К сборищу голых упырей и вурдулаков приближается мой соученик по школе, драматический актеришка провинциального театра, облезлый «Дон Жуан» с выцветшими глазами. Он еще не растолстел, но бесповоротно увял телом и тем, что называют «мужеским признаком». Он начинает что-то вещать «зборам» своим хорошо поставленным баритоном. Босс его слушает, но понимает, что инициатива уходит от него к другому. Это понимают остальные прихлебатели – и в массах начинается брожение. Кто-то старается перекричать актеришку, переходя на визг. Зачем, собственно говоря, было все это затевать, если какой-то облезлый «пришелец» вот так запросто, одним своим тембром голоса перехватит инициативу и все «хлебные должности» уйдут к другому?

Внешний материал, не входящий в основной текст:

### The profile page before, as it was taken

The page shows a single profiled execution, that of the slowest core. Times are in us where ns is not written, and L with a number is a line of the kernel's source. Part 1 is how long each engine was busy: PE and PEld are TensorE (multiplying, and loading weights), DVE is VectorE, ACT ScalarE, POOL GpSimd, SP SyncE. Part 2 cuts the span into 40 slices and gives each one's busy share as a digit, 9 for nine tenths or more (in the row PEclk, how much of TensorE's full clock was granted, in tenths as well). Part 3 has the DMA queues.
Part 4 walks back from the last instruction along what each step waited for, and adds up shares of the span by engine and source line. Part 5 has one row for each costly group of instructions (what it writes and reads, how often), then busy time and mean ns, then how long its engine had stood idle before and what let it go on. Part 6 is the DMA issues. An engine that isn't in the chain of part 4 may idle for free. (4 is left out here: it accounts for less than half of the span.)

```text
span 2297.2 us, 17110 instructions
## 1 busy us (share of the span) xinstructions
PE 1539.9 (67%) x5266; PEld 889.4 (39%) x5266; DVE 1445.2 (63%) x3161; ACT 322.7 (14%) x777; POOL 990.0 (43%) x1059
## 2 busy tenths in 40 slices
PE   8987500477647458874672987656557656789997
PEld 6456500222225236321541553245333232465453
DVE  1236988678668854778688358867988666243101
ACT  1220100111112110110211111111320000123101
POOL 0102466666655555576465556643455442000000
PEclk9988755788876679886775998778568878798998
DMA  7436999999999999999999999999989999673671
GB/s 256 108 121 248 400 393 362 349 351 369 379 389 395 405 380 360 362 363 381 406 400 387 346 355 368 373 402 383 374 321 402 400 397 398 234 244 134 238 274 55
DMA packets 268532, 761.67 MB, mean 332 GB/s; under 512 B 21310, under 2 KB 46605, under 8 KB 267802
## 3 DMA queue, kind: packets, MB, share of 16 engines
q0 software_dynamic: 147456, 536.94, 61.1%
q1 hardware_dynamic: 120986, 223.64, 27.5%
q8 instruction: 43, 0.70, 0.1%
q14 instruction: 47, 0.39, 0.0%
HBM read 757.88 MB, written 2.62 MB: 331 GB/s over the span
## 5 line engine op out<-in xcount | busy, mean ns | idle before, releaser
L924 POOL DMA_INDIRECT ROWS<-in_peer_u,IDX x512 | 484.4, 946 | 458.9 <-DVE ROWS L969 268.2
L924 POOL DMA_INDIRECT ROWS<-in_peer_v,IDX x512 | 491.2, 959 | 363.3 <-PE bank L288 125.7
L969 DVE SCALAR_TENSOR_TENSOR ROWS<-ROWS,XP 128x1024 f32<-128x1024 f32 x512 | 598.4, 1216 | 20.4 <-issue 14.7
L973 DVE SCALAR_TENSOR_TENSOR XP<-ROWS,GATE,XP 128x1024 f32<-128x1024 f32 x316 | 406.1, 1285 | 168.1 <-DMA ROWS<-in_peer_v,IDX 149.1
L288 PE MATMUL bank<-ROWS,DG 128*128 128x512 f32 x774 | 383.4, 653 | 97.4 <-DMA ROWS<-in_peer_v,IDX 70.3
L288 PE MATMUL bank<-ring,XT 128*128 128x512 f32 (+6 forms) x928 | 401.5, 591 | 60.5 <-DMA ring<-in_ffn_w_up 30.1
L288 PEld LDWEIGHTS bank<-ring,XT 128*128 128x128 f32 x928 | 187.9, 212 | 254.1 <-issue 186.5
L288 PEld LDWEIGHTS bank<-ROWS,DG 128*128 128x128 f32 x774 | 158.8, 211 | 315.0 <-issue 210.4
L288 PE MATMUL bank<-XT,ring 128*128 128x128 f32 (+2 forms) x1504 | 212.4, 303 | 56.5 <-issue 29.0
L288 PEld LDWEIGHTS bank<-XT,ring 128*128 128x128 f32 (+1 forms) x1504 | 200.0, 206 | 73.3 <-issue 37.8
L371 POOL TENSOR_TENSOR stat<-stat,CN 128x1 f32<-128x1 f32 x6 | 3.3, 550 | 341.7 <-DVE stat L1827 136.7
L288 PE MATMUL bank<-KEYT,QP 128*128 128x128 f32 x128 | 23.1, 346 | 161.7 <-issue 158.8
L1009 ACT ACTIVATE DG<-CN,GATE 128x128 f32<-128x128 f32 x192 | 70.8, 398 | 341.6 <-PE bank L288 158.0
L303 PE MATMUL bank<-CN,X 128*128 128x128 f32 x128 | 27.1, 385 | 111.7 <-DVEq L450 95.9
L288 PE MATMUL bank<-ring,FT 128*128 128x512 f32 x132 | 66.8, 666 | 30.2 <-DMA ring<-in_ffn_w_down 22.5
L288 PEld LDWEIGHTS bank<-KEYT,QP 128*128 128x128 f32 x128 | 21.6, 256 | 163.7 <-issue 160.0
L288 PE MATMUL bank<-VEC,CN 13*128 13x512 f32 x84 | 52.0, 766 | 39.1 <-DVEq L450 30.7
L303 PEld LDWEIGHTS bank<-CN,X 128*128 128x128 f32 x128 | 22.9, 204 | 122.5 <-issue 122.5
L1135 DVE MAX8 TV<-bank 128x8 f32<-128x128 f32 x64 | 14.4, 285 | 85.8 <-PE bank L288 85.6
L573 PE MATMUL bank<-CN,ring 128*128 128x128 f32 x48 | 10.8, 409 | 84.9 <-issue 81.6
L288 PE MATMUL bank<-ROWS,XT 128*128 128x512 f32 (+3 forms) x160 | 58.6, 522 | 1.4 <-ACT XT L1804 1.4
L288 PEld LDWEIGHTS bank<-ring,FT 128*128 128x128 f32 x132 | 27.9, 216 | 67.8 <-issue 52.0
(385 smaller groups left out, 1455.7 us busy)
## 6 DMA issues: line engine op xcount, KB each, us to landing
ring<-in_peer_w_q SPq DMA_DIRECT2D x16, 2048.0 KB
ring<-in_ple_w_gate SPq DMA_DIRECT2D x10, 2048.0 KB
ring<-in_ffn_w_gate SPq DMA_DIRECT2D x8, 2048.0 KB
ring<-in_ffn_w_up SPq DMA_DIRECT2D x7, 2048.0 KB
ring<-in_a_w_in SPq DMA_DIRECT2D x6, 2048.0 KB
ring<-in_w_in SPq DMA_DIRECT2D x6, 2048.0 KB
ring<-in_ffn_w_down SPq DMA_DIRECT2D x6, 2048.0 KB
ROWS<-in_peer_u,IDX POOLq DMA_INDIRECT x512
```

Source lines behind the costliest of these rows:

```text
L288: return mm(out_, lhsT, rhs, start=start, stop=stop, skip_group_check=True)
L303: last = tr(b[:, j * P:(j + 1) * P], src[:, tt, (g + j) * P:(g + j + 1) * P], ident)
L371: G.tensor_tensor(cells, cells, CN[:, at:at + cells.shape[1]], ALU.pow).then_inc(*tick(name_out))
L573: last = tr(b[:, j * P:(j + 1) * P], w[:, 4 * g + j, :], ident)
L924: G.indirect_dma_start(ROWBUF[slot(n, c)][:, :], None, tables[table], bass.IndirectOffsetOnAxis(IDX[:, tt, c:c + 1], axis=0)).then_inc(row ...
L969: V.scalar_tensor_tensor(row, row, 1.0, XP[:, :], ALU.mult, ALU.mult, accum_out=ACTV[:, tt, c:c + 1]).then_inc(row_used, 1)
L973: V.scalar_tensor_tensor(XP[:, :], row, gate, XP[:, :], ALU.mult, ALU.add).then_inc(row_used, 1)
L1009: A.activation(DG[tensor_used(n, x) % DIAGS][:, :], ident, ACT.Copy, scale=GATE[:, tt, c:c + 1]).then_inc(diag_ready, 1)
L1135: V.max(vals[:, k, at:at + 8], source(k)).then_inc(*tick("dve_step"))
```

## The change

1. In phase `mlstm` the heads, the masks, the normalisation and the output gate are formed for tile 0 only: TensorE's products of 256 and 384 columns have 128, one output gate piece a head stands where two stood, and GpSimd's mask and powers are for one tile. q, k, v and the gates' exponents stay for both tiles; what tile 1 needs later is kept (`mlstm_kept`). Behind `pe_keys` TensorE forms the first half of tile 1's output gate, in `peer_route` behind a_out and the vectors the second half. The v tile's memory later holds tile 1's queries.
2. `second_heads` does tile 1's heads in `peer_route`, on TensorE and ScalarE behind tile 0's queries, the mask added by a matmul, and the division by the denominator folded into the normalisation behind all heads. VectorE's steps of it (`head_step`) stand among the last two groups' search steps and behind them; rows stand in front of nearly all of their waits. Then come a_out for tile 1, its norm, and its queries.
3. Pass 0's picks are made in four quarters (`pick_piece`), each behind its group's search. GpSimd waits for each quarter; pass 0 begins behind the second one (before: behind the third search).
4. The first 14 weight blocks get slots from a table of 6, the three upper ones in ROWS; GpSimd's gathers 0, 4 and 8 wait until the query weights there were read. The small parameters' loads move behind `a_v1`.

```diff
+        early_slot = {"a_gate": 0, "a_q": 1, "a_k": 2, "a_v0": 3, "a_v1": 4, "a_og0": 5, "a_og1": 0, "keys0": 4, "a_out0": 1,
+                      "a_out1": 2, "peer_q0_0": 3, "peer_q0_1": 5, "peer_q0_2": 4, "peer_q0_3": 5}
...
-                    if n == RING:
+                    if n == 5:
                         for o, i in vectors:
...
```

Бардак начинается невообразимый. Еще немного – и голые старые  мужики накинуться на «пришельца» и начнут рвать последние жалкие клочья бесцветных волос. Оценив обстановку и вспомнив классиков, наш обиженный «благодетель товариства», не дожидаясь расправы, со словами:

- Не хотите, как хотите. Я хотел как лучше. У меня прекрасная есть база на случай непогоды… - удаляется в сторону от «стаи стервятников», как он мне их потом обозвал в телефонном разговоре, узнав, что мы с мужем все видели и слышали.

Он подходит к какой-то блеклой, как он сам, девице с кривыми ногами и своим поставленным баритоном говорит ей:

- Ах, Оленька, если бы они только знали, кого они потеряли в моем лице!

- О да, ВиктОр, если бы они знали! - говорит Оленька, глядя на старого болвана «с обожанием».

И ее акцент выдает в ней провинциалку, которую, возможно, ВиктОр привез с собой из своей «театральной столицы мира» где-то в Жмеренке, где он блистал на сцене на третьих ролях….

После изгнания непрошенного гостя, собрание еще взведенное, какое-то время пыталось угомониться. Но было слышно, что пыл остыл. Слишком много сил было потрачено на этого выскочку. Постановили, что секретарь подготовит бумаги к следующим «зборам». И вяло пережевывая новости, начали разбредаться….

Солнце уже совсем ушло с этого берега, зато на том все купались в его мягких заходящих лучах. «Маньяк с биноклем» куда-то исчез. Исчезла и прекрасная молодая пара. Осталась горстка бесполых активистов нудистского движения. Стало холодно и скучно.

Муж поплыл на тот берег за вещами, которые мы оставили под присмотром массажиста. Он вернулся, вплавь, держа мешочек над водой. Мы оделись и обратно в город возвращались через Труханов остров, минуя старый спортивный лагерь – там еще кто-то подавал признаки жизни – по Пешеходному мосту, далее по Парковой аллее и по Крещатику дошли до троллейбусной остановки. Очереди на наше счастье не было. Мы забежали в булочную тут же рядом, успели купить свежий хлеб. Подошел наш троллейбус, и мы сели, заняв удобные места: нам было ехать из конца в конец.

По дороге мы живо вспоминали смелых «нудистов», их общественный порыв новых демократов и старые замашки прожженных «совковых» бюрократов с голыми задами и прочими интимными местами….

Как-то в Крыму, приблизительно в те же годы я увидела прекрасно сложенного обнаженного мужчину, который загорал в стороне ото всех, высокий, загорелый с прекрасной скульптурой тела. Я еще тогда подумала, что да, таким можно и даже нужно загорать обнаженными. Но в это время проходили мимо двое работяг, и в грязных словах обругали парня, пообещав надругаться над его красотой. Слава Богу, они только говорили, а не действовали….

Да здравствует солнце, море и камни, и обнаженная красота красивых молодых тел!